A cold shower is also said to strengthen your immune system by promoting white blood cell production. These are the cells which fight infection when a virus strikes by rushing to the site of the attack. It also helps to drain your lymphatic system, removing waste and impurities from the cells and decreasing your risk of infections.
Cold water is also said to help strengthen your nervous system against stress. The cold water causes your nervous system to feel a slight oxidative stress, so in time it strengthens itself to combat this, leaving you more able to deal with regular day-to-day stressful situations. Your body will start to produce Norepinephrine as it responds to the stress situation and this also makes you more alert.
A cold shower is also said to help you sleep better, because the drop in your core temperature triggers feelings of sleepiness. In psychological terms, having the willpower to jump in a cold shower, whatever the weather, improves your discipline.
Some people claim it’s a myth that cold showers have health benefits. However, many of the benefits are scientifically proven, including speeding up recovery after exercise and improving the immune system. A study carried out on distance runners and cyclists on whether cold showers helped them to recover more quickly after sport concluded this was the case.
Several famous and well-respected athletes are devotees of cold baths and showers, including Jamaican sprinter Usain Bolt, the winner of eight Olympic gold medals in three events – the 100m, 200m and 4 x 100m relay in the Olympic Games of 2008, 2012 and 2016.
In the 2016 documentary, I Am Bolt, which detailed the athlete’s amazing career, he reveals he submerges himself in a bath of ice water after events, even asking hotels to provide a tub of ice in his room. In the documentary, he says, with heavy sarcasm as he lowers himself into the icy bath, “This is my celebration … so much fun, right?”

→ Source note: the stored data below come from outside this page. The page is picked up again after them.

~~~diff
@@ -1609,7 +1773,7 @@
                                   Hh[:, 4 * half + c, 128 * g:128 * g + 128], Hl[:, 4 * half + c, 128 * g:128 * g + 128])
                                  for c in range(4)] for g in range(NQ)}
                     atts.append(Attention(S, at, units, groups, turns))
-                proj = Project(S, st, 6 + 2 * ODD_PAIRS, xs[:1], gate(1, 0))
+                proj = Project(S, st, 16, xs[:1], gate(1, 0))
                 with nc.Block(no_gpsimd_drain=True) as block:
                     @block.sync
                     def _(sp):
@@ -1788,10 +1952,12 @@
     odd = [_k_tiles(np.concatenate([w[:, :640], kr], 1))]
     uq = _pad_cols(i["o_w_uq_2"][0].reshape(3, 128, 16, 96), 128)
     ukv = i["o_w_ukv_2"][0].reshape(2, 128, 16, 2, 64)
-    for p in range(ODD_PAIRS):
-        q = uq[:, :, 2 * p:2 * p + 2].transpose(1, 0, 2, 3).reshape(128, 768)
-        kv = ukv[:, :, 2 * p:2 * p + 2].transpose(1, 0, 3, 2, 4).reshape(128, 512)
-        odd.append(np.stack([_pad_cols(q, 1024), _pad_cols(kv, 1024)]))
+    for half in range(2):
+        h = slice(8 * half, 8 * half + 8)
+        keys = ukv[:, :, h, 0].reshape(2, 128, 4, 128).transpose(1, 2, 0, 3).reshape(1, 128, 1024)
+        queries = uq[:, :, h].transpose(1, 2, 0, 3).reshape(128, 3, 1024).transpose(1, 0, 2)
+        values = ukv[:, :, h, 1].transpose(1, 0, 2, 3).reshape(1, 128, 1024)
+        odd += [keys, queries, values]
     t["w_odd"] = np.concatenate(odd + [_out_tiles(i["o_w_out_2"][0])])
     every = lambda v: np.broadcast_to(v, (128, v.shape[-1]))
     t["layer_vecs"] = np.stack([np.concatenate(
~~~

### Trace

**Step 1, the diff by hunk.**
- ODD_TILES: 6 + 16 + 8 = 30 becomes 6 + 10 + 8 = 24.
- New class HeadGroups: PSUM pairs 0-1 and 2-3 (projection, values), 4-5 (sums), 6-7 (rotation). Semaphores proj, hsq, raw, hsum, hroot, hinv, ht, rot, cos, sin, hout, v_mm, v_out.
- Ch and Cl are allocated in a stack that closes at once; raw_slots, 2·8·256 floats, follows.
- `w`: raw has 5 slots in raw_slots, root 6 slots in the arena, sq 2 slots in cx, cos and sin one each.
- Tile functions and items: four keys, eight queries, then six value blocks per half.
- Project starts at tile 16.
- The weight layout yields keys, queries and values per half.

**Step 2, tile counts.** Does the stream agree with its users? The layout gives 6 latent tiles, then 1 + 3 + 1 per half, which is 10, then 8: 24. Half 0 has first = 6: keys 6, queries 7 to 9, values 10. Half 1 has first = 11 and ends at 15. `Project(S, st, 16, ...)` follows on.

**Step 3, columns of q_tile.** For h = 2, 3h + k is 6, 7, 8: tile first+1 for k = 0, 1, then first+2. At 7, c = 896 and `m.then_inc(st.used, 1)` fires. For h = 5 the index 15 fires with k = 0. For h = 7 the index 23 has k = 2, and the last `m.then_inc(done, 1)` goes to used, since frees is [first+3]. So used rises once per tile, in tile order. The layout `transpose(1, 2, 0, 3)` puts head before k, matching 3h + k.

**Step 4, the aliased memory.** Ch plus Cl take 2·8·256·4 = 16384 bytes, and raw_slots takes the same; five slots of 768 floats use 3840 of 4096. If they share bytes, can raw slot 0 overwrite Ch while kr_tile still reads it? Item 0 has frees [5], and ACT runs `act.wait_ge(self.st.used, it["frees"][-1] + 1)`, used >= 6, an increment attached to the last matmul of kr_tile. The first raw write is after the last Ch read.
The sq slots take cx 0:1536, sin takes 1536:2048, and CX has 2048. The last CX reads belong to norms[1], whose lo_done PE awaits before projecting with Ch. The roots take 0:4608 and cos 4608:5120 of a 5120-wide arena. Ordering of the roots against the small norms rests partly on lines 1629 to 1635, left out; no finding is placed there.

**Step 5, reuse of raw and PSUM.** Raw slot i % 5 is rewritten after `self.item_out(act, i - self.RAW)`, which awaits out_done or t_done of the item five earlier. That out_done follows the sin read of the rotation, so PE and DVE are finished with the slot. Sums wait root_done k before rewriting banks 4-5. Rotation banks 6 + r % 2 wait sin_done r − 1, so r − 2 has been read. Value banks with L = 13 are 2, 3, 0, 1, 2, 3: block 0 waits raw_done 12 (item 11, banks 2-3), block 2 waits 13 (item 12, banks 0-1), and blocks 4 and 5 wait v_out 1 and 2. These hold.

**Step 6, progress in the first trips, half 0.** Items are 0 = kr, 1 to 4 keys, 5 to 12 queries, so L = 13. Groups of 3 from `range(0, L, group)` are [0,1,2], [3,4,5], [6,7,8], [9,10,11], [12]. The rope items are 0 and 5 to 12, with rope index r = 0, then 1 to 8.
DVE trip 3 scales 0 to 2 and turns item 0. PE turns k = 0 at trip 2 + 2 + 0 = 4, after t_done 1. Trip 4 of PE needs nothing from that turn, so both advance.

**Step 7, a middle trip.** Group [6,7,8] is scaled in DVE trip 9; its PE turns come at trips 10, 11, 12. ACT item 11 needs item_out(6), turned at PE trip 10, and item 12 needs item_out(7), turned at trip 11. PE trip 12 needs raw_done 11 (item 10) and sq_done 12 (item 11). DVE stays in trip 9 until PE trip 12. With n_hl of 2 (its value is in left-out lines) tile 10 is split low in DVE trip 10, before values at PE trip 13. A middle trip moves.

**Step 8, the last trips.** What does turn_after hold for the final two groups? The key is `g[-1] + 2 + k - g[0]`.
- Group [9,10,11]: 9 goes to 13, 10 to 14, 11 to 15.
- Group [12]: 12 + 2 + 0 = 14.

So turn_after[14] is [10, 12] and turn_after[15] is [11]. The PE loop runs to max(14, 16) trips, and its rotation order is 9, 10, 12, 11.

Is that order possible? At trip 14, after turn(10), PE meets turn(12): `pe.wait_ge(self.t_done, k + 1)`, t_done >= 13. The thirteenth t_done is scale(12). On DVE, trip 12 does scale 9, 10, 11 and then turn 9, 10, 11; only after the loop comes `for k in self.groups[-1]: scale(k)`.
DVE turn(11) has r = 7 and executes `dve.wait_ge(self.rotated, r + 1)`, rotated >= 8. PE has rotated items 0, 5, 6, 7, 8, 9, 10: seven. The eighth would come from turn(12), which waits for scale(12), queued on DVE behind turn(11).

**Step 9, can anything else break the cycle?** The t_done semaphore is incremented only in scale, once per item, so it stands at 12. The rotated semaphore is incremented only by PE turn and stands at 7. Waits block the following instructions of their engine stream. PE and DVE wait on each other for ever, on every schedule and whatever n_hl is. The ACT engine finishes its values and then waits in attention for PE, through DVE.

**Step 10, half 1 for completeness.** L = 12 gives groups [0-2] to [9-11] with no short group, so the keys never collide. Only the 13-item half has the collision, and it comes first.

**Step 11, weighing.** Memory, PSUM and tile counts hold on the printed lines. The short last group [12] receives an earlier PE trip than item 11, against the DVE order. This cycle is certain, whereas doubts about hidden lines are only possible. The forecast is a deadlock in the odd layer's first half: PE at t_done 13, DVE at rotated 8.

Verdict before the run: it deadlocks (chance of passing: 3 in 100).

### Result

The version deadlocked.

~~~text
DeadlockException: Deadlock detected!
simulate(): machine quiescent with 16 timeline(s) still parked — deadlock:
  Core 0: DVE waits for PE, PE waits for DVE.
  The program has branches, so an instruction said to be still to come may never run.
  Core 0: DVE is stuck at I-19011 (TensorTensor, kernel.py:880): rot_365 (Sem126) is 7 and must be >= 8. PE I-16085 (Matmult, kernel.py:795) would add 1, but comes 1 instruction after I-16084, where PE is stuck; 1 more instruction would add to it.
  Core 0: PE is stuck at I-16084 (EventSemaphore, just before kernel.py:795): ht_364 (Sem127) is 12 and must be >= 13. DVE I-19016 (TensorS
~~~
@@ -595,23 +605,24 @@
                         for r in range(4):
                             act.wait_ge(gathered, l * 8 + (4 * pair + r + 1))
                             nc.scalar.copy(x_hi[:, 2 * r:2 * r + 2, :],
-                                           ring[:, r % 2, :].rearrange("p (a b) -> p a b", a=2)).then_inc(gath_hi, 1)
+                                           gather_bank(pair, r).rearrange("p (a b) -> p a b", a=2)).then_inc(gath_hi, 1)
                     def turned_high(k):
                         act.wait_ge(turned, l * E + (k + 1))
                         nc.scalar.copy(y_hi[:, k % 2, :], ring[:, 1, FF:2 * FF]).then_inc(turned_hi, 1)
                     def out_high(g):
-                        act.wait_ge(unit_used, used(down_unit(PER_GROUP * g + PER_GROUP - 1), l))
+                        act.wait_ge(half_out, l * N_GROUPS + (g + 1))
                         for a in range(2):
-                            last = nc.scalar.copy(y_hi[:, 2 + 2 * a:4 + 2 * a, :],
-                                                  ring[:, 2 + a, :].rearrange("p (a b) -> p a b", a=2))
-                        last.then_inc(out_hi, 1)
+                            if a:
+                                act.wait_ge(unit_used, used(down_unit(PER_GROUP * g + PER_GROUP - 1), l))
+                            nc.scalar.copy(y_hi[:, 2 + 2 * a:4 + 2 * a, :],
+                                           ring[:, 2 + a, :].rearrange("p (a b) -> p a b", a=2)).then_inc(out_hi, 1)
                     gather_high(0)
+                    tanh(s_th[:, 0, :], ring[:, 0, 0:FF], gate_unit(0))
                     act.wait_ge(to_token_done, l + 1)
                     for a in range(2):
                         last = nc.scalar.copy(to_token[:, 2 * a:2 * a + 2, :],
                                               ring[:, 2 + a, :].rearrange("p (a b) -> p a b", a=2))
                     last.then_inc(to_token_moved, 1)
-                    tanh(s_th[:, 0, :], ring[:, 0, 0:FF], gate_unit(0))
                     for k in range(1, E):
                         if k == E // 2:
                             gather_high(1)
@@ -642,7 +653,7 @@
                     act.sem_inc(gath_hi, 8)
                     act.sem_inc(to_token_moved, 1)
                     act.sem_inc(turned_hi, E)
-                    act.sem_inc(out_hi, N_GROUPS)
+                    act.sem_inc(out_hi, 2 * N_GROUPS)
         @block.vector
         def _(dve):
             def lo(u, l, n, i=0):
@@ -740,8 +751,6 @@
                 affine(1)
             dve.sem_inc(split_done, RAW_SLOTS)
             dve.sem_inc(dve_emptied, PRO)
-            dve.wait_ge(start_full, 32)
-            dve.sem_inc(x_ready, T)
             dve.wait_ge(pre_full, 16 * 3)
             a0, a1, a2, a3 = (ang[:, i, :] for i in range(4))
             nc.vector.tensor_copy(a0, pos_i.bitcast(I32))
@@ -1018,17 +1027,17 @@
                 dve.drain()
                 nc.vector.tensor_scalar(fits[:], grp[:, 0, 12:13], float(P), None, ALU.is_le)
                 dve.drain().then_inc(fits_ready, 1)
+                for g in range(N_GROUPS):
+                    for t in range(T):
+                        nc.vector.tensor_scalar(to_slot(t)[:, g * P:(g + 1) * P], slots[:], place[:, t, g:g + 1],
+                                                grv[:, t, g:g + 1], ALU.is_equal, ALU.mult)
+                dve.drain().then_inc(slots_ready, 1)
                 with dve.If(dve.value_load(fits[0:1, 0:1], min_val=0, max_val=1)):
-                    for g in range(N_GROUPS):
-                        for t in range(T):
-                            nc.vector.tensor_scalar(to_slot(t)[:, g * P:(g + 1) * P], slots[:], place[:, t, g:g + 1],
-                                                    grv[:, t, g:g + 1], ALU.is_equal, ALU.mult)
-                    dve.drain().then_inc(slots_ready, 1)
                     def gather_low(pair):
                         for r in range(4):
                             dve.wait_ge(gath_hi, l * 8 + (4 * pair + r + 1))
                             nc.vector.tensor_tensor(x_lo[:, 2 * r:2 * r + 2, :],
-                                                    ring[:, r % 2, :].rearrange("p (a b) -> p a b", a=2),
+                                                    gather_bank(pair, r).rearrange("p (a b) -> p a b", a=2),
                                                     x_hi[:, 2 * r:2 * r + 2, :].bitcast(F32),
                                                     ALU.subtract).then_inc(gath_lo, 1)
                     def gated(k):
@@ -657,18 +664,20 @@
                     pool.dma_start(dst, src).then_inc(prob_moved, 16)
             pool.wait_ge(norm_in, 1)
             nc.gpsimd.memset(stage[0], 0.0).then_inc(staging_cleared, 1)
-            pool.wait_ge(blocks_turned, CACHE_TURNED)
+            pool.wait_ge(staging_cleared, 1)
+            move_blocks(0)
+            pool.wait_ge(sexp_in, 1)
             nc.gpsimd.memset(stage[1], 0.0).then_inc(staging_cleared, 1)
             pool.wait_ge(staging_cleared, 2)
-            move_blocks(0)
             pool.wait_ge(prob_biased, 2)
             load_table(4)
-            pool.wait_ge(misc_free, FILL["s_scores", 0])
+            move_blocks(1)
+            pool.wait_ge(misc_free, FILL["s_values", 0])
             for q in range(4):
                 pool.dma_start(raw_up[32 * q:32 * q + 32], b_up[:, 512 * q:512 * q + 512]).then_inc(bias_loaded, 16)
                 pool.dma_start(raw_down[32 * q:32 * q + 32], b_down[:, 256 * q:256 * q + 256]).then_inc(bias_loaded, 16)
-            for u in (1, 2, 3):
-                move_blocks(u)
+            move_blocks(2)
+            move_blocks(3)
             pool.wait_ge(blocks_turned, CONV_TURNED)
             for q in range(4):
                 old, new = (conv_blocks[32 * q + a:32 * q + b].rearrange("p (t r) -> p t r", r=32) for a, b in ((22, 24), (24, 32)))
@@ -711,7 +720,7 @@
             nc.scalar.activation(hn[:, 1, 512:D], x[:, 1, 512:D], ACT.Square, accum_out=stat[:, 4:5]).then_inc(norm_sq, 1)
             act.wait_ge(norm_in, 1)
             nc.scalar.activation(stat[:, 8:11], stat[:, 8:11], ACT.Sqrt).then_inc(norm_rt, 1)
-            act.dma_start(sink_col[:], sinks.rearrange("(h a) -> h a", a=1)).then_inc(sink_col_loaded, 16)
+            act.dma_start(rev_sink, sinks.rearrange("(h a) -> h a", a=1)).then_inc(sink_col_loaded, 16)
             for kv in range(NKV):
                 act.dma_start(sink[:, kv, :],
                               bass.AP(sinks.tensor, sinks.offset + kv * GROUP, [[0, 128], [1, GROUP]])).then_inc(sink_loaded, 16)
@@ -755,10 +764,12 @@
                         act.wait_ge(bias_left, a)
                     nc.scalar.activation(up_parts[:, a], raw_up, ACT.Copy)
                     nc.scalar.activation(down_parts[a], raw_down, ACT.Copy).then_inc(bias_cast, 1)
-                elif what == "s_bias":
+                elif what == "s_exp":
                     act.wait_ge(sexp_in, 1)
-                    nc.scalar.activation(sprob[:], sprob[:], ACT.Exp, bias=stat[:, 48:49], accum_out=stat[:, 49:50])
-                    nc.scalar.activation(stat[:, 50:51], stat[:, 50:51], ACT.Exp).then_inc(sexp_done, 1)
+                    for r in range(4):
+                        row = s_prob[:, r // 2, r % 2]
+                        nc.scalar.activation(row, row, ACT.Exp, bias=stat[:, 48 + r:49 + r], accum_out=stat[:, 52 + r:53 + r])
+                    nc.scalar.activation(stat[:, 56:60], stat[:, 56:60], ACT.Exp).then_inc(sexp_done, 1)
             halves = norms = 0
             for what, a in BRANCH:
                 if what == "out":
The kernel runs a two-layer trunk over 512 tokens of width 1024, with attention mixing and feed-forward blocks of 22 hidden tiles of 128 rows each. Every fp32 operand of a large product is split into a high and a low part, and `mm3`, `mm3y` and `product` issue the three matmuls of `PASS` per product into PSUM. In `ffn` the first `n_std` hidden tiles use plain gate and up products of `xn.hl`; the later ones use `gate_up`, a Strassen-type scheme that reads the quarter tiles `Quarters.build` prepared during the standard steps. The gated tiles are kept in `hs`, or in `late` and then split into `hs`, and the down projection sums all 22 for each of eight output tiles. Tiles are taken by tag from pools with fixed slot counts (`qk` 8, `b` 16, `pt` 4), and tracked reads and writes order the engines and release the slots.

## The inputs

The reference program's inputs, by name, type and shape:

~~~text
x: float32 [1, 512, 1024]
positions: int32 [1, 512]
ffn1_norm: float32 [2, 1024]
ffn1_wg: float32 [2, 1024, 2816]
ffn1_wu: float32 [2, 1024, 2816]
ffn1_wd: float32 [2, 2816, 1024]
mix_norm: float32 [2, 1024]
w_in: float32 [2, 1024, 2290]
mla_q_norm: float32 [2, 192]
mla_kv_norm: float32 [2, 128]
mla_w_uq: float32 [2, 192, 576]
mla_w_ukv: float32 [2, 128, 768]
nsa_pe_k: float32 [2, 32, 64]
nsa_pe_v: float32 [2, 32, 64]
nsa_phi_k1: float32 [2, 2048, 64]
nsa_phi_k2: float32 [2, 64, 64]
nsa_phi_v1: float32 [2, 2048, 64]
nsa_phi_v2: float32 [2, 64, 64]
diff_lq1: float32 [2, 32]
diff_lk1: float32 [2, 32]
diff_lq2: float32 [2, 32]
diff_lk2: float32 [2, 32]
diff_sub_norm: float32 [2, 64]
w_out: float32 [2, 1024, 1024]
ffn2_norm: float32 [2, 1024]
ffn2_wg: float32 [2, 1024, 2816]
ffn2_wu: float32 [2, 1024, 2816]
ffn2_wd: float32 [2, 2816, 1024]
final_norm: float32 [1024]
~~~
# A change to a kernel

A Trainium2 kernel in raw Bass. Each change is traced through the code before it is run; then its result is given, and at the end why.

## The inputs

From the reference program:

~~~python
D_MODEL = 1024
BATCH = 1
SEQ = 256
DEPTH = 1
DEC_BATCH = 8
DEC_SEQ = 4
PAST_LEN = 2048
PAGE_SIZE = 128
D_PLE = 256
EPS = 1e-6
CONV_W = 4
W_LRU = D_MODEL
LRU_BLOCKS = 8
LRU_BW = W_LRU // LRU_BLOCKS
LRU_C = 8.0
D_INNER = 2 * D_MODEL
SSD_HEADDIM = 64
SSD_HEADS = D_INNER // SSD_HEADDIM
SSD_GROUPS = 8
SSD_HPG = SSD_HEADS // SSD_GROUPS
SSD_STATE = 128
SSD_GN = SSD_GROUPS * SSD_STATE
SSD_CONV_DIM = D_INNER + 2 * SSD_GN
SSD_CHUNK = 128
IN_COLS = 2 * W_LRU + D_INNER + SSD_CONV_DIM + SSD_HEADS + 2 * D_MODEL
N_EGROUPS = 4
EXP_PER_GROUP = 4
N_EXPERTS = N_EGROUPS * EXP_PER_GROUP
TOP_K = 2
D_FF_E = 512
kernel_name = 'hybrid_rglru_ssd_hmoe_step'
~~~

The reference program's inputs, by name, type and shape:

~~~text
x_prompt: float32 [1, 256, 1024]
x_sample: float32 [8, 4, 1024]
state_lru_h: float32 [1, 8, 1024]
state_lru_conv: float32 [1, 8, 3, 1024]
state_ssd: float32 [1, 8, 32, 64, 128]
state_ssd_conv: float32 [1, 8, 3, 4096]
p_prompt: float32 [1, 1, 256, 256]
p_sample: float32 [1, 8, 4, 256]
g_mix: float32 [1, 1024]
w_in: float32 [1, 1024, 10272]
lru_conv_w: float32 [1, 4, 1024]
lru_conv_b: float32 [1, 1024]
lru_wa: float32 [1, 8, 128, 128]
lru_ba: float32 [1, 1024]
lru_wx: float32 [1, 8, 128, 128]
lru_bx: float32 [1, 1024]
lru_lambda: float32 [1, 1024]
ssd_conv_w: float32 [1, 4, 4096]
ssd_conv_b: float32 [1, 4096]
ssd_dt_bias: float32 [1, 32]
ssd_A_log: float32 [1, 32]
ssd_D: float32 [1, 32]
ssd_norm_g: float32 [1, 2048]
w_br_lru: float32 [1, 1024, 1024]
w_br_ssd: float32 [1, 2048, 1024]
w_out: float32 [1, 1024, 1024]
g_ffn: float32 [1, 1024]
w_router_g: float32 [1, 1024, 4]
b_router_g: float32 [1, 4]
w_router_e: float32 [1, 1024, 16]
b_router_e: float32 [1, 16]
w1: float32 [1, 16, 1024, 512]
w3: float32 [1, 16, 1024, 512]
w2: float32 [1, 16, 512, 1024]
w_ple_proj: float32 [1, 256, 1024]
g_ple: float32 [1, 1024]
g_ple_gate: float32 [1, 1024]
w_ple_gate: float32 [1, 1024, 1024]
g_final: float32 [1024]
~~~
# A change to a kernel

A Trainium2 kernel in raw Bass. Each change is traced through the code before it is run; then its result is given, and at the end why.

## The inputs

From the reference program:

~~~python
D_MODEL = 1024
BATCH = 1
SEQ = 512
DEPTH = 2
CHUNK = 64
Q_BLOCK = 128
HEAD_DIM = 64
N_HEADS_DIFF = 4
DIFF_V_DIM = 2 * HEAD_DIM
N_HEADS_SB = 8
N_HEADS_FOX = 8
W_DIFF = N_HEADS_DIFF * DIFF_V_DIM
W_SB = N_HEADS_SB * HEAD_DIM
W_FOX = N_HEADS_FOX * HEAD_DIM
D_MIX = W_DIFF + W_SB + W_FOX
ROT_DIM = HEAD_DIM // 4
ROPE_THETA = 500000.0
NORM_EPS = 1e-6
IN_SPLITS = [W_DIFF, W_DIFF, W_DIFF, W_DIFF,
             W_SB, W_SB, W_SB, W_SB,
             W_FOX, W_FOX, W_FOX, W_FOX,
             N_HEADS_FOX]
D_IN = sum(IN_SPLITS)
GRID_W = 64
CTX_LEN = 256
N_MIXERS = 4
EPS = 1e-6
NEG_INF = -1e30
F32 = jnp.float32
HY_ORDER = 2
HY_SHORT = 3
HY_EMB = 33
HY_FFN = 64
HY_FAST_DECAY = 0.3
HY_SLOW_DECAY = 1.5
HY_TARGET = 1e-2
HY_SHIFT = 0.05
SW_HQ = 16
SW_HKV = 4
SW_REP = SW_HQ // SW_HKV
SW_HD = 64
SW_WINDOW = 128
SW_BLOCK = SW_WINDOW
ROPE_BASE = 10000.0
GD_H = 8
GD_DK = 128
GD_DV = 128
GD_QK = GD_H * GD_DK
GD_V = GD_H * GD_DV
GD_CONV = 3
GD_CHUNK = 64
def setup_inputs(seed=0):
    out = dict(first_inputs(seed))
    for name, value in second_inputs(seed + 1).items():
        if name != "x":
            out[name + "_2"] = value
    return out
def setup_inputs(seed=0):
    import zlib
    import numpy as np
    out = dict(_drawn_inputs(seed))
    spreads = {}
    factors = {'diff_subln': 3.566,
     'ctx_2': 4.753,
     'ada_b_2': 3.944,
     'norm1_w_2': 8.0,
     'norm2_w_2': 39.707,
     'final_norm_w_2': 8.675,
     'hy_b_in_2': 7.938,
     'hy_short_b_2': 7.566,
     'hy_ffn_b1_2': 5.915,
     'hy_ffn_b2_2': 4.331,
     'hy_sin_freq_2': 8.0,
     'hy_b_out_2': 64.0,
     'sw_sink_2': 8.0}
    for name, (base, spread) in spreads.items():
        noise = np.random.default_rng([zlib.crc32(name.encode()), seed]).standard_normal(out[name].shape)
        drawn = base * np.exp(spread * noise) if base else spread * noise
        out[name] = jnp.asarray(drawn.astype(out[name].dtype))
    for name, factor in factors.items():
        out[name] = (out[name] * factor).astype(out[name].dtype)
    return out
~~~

Fellow sportsman David Beckham, the world-renowned footballer who played for England and for Manchester United and Real Madrid at club level, is also a firm believer in the power of the cold shower. It’s well documented how he dives into a large tub of icy water following an intense workout.
It’s up to you whether you believe in the power of cold showers or not, but with the world’s top sportsmen endorsing them, they must be worth a try. All you can do is see for yourself whether you feel the health benefits after incorporating them into your training routine for a few weeks.